- _TASK REQUIREMENTS_
Once the line containing "pool.memset(big[:, ringed:], 0.0).then_inc(big_zeroed, 1)" is found, please set it down along with each following line, exactly, to the end of the material.

- _DATA_
*-*-*

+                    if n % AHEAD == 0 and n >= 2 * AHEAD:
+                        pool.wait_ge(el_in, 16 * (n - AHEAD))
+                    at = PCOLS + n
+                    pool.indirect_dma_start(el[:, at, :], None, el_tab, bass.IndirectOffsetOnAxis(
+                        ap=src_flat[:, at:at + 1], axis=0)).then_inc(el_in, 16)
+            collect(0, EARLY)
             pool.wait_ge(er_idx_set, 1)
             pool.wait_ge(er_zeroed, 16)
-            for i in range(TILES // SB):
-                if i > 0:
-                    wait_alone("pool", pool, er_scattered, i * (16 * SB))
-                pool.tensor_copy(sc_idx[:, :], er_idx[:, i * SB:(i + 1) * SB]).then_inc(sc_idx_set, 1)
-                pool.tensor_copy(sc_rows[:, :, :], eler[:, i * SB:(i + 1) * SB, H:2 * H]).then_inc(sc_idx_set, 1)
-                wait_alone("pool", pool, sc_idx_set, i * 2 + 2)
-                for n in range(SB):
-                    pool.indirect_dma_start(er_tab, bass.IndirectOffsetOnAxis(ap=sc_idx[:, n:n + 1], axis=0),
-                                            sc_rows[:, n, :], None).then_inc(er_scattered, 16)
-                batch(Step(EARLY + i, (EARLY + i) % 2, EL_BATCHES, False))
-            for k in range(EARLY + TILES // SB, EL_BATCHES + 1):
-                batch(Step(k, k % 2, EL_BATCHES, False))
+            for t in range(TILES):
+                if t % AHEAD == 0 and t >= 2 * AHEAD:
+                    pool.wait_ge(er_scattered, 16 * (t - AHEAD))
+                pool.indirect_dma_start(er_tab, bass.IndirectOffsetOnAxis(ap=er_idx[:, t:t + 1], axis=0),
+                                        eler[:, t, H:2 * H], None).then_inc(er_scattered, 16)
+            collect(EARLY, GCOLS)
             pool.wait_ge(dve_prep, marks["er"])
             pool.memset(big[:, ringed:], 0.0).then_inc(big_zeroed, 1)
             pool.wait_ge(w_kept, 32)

*-*-*

- _ANSWER SPACE_
             pool.memset(big[:, ringed:], 0.0).then_inc(big_zeroed, 1)
             pool.wait_ge(w_kept, 32)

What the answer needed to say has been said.